Sep 21 2017
A new five-year grant totaling $5,382,423 to Jackson Laboratory (JAX) Assistant Professor Catherine Kaczorowski will fund research to explore why some people with a family history of Alzheimer's disease, and even brain changes associated with the disease, nevertheless manage to maintain their cognitive capabilities.
Understanding the genetic factors behind this so-called cognitive resilience could provide targets for treatment and prevention of Alzheimer's disease.

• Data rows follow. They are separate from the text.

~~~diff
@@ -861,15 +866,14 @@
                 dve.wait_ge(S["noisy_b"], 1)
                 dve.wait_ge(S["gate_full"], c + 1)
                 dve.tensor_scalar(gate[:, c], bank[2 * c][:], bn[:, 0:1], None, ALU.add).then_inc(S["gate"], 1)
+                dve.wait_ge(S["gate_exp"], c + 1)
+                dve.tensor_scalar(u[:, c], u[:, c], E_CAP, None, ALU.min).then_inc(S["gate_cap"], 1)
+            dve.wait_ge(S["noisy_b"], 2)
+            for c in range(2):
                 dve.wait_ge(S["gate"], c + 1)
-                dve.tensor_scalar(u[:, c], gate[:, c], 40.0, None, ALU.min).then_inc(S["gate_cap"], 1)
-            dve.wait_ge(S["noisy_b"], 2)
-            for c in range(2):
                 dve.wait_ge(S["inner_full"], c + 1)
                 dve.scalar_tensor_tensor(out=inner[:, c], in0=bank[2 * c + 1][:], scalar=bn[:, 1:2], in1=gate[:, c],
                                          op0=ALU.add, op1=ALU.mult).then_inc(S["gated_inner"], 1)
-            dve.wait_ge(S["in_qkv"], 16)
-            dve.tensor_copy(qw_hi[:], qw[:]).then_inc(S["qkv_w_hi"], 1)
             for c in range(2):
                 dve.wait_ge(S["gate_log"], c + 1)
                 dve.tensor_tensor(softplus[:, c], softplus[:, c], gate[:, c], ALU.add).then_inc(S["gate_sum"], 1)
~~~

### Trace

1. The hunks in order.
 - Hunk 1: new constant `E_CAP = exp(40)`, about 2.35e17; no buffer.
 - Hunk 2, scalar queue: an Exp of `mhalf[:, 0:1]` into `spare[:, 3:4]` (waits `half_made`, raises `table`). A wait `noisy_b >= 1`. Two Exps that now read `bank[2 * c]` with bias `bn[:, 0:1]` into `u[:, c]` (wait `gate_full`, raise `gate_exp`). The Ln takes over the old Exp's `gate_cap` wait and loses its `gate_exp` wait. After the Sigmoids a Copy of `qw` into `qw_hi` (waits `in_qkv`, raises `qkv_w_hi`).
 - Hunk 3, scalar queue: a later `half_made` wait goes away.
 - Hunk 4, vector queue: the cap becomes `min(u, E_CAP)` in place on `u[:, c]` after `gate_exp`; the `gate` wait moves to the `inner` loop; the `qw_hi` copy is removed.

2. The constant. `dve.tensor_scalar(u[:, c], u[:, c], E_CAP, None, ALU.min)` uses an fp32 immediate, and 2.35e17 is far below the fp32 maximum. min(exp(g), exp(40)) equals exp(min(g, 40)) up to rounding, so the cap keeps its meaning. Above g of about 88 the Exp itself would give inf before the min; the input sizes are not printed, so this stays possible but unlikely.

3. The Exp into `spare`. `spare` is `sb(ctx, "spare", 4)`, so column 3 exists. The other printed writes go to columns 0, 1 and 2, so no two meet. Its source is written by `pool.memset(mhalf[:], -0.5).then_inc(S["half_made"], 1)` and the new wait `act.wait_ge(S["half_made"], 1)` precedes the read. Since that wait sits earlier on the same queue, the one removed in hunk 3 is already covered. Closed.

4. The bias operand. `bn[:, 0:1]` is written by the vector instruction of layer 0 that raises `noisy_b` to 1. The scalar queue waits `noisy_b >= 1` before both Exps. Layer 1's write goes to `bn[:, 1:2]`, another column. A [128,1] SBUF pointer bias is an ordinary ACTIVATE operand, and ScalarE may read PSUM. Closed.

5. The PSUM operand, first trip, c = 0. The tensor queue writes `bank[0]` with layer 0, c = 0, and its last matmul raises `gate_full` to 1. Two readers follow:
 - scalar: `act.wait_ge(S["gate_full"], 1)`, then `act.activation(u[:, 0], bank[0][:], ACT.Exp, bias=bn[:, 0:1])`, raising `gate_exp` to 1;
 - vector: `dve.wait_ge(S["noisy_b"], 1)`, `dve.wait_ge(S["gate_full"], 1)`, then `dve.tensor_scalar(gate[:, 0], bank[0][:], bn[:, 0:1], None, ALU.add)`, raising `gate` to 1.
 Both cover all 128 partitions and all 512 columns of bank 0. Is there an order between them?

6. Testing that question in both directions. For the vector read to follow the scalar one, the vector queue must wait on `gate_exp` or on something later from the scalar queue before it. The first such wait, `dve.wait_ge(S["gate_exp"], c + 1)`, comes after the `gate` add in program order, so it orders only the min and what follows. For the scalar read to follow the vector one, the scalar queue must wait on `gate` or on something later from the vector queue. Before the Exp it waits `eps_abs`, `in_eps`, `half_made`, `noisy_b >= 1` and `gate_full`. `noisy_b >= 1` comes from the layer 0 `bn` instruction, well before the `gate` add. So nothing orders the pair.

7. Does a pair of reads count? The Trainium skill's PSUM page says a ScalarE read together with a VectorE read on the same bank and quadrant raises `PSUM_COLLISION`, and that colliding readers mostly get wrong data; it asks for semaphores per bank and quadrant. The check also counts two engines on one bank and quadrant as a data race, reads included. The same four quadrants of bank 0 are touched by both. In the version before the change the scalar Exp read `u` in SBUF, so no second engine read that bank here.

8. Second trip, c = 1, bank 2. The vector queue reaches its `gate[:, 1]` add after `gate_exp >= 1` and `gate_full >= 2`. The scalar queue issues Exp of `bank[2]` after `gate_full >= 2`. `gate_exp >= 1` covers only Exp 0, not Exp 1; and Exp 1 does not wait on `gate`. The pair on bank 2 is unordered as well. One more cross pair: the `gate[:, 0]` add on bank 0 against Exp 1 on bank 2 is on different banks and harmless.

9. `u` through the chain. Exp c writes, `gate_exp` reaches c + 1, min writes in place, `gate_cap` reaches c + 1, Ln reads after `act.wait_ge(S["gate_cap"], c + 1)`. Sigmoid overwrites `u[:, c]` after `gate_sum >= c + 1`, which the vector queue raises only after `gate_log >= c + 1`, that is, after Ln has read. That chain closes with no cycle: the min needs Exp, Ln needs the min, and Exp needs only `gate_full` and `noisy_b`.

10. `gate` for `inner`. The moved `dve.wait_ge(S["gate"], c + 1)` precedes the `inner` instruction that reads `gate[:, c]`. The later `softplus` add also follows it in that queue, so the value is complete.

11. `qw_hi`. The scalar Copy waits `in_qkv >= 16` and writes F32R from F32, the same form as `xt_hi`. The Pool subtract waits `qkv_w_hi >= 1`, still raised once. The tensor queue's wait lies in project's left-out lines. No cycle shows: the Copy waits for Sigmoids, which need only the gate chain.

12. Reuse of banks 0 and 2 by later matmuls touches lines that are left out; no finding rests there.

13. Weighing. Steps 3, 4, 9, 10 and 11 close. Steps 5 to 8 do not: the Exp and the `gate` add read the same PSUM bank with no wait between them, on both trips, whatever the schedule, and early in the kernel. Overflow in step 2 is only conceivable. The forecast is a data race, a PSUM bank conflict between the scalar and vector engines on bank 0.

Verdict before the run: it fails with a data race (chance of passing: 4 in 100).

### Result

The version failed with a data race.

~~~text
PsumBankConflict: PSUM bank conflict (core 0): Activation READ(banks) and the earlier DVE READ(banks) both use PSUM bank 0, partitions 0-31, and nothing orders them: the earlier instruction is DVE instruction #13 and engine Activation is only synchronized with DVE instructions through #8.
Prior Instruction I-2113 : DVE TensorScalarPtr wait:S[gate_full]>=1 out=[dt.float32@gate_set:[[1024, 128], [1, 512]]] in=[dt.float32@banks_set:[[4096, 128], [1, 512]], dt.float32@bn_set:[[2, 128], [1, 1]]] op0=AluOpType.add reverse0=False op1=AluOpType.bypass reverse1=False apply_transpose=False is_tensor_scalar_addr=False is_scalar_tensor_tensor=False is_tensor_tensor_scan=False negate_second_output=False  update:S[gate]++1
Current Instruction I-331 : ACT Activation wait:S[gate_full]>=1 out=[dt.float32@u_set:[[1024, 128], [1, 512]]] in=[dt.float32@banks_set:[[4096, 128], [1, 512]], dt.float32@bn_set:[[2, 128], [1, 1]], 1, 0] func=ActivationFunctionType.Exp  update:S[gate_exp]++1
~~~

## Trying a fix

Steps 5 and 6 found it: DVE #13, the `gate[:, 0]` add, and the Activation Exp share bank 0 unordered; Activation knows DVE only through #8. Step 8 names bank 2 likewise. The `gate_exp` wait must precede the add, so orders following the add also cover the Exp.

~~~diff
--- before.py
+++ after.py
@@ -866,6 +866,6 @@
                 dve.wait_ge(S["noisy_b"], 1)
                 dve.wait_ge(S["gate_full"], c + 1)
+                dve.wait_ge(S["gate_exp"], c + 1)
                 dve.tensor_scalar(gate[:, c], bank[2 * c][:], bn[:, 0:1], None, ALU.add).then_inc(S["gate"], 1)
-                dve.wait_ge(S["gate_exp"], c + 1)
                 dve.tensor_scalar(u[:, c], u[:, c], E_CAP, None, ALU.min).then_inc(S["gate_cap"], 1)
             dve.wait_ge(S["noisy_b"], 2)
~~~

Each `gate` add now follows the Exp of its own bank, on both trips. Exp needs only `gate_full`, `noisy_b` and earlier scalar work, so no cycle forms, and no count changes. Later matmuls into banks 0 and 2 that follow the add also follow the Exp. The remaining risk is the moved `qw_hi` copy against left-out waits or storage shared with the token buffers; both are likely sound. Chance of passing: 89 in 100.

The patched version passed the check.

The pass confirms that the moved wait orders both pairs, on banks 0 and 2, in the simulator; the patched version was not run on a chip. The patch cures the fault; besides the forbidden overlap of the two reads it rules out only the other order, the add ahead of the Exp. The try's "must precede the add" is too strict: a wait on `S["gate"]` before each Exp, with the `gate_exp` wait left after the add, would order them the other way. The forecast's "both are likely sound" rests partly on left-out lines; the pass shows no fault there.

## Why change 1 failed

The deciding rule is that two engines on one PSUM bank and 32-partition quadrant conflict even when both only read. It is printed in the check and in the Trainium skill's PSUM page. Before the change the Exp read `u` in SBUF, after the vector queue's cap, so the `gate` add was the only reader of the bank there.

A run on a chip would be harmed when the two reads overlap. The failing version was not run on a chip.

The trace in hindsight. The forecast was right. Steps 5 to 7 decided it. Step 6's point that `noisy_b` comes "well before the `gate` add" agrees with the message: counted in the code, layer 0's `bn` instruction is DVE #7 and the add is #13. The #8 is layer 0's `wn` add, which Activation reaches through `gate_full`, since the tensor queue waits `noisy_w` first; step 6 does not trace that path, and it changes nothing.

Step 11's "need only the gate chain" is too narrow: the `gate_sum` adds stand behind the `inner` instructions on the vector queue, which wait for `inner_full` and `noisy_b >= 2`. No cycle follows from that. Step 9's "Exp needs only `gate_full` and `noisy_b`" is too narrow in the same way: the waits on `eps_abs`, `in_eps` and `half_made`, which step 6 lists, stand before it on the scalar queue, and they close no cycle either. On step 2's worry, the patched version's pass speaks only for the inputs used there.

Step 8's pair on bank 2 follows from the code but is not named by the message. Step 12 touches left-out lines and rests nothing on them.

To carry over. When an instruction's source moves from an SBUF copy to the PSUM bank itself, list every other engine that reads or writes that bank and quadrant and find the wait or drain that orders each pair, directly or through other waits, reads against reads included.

Several genetic mutations have been traced to a rare, early-onset type of Alzheimer's disease that runs in families and appears in patients as young as 30 years old. With the new grant from the National Institute on Aging, Kaczorowski will study mice carrying these mutations to identify other genetic factors that may overcome the cognitive decline that usually comes with Alzheimer's disease.
These resilience factors could point the way to new treatments that promote healthy brain aging and resistance to Alzheimer's disease, including the more common, late-onset version of the disease for which there is no known genetic cause.
Earlier this month, Kaczorowski was recognized by The Glenn Foundation for Medical Research with a $60,000 award for research in biological mechanisms of aging. In May she received a five-year, $3.2 million grant from the National Institute on Aging for a research project identifying novel genetic factors and mechanisms of memory decline in normal cognitive aging that may also influence risk for developing Alzheimer's disease.